Après l’induction de l’anesthésie, placez le rat sur un support. Installez un cône nasal pour maintenir l’anesthésie pendant le reste de l’expérience. Appliquez une solution ophtalmique de chlorhydrate de tétracaïne 5 sur l’œil du rat pour une anesthésie locale.

Dilater ensuite la pupille avec une solution ophtalmique de tropicamide à 1 %. Après deux minutes de dilatation, utilisez une seringue d’un millilitre et une aiguille de calibre 29 pour injecter 10 % de fluorescéine ou 10 % de FITC diluée dans une solution saline par la veine de la queue. Allumez ensuite la source laser et placez un filtre à densité neutre pour atténuer l’excitation de la lumière bleue pendant l’alignement.

Mesurez la puissance de la lumière bleue, en vous assurant qu’elle est inférieure à 10 microwatts. Passez ensuite à la lumière de tomographie par cohérence optique, en veillant à ce qu’elle soit proche de 8 milliwatts. Allumez l’alimentation du miroir du galvanomètre, qui est utilisé pour contrôler la direction du laser.

Ajustez la hauteur du globe oculaire pour faire un point laser fixe sur la cornée. Ajustez la position de l’œil pour que le bord de la pupille soit à peu près perpendiculaire au laser. Et décalez le laser à environ 1,5 millimètre du centre apical de l’œil.

Ajustez davantage le support d’animal jusqu’à ce que les images de tomographie par cohérence optique atteignent une qualité optimale. Dans le sens de balayage rapide x-prime, assurez-vous que l’image b-scan en coupe transversale apparaît à plat. Lorsque vous passez à la direction de balayage lent y-prime, assurez-vous que l’image de balayage B en coupe transversale apparaît inclinée en raison du balayage oblique.
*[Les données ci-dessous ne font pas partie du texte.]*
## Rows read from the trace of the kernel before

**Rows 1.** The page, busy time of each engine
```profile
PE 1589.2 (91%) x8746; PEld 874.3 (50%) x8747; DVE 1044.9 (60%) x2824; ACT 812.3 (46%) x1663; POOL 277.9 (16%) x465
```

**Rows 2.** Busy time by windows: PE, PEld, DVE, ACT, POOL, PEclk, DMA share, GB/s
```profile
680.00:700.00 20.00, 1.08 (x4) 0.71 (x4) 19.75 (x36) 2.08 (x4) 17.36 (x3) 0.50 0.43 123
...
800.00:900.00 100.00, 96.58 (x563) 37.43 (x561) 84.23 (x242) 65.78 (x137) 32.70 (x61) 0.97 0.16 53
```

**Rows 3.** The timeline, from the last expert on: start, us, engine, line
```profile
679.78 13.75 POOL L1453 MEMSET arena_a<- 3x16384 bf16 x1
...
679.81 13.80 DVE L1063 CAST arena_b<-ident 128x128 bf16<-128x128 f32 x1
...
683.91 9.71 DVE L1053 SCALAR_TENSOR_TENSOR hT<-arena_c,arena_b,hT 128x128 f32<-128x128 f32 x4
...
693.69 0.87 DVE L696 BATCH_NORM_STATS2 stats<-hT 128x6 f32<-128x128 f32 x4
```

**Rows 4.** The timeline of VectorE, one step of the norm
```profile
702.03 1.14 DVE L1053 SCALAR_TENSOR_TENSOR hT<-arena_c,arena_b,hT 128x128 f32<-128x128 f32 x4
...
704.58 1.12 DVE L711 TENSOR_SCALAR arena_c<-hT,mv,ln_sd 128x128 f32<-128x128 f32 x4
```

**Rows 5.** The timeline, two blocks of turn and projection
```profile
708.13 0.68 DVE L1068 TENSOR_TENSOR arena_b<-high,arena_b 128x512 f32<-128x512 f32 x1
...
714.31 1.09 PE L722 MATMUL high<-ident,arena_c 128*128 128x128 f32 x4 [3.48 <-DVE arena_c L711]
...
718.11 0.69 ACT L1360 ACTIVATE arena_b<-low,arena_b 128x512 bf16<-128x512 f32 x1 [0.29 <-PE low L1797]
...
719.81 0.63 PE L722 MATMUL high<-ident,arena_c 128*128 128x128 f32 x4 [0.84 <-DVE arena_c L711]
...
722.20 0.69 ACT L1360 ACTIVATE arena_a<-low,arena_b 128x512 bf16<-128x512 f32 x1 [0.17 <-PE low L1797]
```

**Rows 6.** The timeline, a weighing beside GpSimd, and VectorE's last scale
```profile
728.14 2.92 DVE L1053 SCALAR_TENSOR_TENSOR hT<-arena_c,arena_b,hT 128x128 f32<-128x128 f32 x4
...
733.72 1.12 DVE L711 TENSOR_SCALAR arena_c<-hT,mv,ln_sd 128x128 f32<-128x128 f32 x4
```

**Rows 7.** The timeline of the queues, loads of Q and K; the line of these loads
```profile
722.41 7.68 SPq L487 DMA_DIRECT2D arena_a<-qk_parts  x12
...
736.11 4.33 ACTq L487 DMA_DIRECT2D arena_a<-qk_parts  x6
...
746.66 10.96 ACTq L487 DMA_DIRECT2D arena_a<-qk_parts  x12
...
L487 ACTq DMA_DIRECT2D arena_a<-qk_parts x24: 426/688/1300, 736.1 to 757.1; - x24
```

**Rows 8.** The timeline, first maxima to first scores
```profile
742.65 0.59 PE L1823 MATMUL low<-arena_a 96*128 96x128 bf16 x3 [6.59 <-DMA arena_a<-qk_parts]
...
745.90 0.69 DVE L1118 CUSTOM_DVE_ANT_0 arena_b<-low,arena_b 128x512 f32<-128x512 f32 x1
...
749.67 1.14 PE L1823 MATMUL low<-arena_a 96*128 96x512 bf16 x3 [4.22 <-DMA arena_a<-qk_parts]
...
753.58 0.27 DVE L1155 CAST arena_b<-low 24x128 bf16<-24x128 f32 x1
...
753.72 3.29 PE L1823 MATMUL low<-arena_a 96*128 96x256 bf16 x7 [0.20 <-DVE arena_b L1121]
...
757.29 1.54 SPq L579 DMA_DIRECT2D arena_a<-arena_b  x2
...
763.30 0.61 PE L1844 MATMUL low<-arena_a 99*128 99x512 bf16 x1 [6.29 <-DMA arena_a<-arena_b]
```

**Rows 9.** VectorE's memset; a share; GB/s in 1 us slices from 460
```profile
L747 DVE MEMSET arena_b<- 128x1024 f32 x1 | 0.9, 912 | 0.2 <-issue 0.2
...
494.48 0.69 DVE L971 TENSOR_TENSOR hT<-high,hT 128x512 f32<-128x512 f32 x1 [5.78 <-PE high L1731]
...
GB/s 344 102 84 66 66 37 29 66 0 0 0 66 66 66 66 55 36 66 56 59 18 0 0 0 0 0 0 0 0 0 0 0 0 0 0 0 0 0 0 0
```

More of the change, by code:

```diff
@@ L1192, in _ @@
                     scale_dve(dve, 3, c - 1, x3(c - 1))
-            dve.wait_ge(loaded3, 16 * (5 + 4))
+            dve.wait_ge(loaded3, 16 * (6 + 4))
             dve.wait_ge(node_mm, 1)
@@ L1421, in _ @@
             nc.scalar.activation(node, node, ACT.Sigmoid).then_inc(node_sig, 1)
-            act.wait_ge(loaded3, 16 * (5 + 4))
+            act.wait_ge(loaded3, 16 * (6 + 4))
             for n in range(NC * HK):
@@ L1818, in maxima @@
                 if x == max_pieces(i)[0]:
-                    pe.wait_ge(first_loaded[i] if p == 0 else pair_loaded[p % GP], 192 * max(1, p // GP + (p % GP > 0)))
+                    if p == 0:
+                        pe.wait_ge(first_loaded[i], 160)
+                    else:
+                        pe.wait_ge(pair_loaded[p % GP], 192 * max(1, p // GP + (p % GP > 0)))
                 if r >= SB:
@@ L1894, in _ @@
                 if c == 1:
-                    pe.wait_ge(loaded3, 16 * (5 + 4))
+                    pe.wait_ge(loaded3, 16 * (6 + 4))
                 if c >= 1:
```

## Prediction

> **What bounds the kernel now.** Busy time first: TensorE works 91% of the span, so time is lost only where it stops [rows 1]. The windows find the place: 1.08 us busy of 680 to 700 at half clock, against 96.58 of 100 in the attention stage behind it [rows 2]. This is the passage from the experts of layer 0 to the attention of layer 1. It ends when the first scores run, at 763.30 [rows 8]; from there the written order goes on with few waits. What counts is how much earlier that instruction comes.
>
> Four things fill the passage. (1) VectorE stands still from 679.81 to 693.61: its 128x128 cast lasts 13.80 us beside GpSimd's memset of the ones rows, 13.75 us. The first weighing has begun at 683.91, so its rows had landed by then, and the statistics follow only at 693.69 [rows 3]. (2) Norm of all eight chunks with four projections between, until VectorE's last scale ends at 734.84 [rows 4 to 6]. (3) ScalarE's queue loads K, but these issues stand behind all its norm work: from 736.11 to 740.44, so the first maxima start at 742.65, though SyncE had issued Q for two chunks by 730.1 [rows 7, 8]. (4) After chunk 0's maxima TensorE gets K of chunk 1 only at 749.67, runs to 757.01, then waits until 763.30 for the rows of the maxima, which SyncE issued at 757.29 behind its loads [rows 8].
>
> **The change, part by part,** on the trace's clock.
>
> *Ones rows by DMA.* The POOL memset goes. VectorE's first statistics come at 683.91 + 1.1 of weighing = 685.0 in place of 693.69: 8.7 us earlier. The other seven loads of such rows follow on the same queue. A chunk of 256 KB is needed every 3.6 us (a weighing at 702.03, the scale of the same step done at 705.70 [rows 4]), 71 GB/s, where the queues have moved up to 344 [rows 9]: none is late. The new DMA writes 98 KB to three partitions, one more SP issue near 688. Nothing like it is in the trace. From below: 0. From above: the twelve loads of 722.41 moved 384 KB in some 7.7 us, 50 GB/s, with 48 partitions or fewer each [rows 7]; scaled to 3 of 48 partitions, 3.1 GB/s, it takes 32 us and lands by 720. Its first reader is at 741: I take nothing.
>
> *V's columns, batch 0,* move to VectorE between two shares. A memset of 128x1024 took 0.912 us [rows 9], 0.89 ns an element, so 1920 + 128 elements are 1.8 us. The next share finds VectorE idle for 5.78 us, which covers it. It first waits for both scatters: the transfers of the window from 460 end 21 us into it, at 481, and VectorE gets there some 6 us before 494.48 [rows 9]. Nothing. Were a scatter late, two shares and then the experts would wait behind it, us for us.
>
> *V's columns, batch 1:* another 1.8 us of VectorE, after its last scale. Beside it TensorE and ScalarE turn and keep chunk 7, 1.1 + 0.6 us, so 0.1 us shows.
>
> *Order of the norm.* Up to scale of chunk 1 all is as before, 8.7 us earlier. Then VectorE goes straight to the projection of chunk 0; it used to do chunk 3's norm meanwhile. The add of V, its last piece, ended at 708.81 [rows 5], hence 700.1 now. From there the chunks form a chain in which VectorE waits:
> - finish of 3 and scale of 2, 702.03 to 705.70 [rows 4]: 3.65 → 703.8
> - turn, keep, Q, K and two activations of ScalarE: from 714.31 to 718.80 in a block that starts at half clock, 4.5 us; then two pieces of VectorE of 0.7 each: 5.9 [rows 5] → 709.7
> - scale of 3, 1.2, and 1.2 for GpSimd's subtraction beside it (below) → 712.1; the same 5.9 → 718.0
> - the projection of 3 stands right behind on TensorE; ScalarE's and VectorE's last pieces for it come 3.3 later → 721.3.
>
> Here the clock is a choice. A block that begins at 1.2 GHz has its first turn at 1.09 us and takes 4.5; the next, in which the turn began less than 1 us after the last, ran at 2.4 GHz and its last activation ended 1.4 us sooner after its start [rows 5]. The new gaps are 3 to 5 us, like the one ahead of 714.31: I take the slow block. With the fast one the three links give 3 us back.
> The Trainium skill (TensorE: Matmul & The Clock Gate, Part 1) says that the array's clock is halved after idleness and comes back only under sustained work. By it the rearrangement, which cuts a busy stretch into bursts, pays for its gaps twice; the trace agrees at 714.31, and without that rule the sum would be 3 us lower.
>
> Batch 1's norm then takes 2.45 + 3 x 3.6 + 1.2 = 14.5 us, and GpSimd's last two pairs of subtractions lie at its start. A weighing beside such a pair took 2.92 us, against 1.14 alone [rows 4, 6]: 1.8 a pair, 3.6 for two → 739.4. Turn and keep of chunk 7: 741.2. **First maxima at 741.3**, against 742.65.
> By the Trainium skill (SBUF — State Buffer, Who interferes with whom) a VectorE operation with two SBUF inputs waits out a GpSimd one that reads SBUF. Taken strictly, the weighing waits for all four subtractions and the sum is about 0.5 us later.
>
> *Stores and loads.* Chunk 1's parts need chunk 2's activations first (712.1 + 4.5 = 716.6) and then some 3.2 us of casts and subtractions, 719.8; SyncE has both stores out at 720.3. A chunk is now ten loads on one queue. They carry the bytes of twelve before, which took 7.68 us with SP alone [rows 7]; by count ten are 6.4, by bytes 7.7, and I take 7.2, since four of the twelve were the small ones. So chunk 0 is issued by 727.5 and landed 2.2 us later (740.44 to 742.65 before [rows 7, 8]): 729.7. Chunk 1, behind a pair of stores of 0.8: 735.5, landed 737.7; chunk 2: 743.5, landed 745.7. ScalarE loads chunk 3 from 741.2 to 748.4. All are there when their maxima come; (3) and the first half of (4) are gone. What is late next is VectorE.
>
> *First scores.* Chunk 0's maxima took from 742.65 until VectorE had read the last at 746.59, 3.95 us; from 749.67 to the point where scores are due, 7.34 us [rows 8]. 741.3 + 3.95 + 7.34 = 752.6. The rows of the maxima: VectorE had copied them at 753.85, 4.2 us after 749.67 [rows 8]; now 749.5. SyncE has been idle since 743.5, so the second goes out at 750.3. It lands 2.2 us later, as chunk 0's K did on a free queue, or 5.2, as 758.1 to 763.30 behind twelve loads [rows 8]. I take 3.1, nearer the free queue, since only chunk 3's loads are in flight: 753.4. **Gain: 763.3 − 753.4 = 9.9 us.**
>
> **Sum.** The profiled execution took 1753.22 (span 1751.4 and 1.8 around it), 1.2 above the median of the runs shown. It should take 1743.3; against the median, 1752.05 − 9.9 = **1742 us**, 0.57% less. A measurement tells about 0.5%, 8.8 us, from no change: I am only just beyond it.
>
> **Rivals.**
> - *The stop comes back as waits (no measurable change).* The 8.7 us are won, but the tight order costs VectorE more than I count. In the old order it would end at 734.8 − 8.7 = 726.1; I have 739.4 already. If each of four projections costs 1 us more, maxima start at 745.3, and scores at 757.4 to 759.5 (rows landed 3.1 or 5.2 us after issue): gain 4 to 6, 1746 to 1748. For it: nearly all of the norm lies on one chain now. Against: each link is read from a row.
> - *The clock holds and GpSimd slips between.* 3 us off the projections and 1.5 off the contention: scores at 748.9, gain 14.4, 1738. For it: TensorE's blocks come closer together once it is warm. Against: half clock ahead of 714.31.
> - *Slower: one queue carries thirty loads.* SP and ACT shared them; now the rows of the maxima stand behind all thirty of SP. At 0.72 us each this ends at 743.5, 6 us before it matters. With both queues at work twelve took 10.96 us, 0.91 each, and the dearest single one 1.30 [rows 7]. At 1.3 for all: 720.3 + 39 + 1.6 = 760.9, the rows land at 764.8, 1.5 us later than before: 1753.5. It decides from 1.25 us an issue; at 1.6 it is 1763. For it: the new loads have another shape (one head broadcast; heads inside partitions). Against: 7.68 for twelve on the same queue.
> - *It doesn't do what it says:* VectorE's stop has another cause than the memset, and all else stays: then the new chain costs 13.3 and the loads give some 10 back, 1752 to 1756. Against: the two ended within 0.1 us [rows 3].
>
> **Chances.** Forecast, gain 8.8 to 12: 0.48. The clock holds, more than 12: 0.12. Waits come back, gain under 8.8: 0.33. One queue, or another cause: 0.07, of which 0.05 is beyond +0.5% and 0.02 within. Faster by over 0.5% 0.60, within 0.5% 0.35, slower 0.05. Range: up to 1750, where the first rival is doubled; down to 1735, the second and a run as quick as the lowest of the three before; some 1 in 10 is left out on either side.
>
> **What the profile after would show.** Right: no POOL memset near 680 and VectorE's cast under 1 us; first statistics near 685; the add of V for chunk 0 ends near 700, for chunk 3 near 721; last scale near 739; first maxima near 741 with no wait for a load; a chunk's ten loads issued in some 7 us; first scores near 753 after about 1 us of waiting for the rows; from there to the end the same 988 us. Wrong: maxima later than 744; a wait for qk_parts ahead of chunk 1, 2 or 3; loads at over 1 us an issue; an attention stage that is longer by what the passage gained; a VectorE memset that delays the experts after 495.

Retirez le filtre à densité neutre pour l’excitation de la lumière bleue. Et surveillez le flux en temps réel de la caméra. Une image fluorescente en coupe transversale devrait apparaître, montrant des vaisseaux sanguins à différentes profondeurs.

Ajustez la mise au point du système d’imagerie de fluorescence final pour atteindre la mise au point optimale. Et effectuez des ajustements précis de la position de l’œil dans le plan latéral pour obtenir une qualité d’image optimale d’ophtalmoscopie laser à balayage oblique. Après l’alignement, commencez à acquérir simultanément une angiographie par tomographie par cohérence optique et une angiographie volumétrique à la fluorescéine.

Cette image montre une image de tomographie par cohérence optique en coupe transversale de la rétine d’un rat. Il s’agit d’une angiographie par tomographie par cohérence optique, ou image OCTA, de la même région. Et une ophtalmoscopie laser à balayage oblique et une angiographie volumétrique à la fluorescéine image, une angiographie à la fluorescéine en coupe transversale, ou oSLO-VFA.

Analogue à la tomographie par cohérence optique b-scan. Par rapport à l’OCTA, l’ophtalmoscopie laser à balayage oblique et l’angiographie volumétrique à la fluorescéine identifient clairement les capillaires de la couche plexiforme externe. La couche superficielle de la rétine est représentée ici sur une image OCTA.

Des artefacts sous forme de bandes verticales sont visibles dans l’image. oSLO-VFA évite les artefacts de mouvement en utilisant le contraste d’émission de fluorescence. À l’intérieur de la couche intermédiaire rétinienne, les vaisseaux plongeant verticalement sont clairement indiqués sur l’image oSLO FA.

Mais cela n’apparaît pas dans l’OCTA. Lors de cette procédure, il est important d’éviter l’exposition continue au laser sur l’œil pendant plus de deux minutes. Évitez le dessèchement de la cornée et laissez l’œil se reposer au moins 30 secondes entre les coupes d’imagerie en bloquant la lumière.

Suite à cette procédure, d’autres méthodes telles que l’imagerie de souris génétiquement modifiées pour exprimer des protéines de fluorescence peuvent être effectuées afin de répondre à des questions supplémentaires. Comme la façon dont des types spécifiques de cellules rétiniennes peuvent changer, et le fait de tirer des variables observées avec des maladies connues.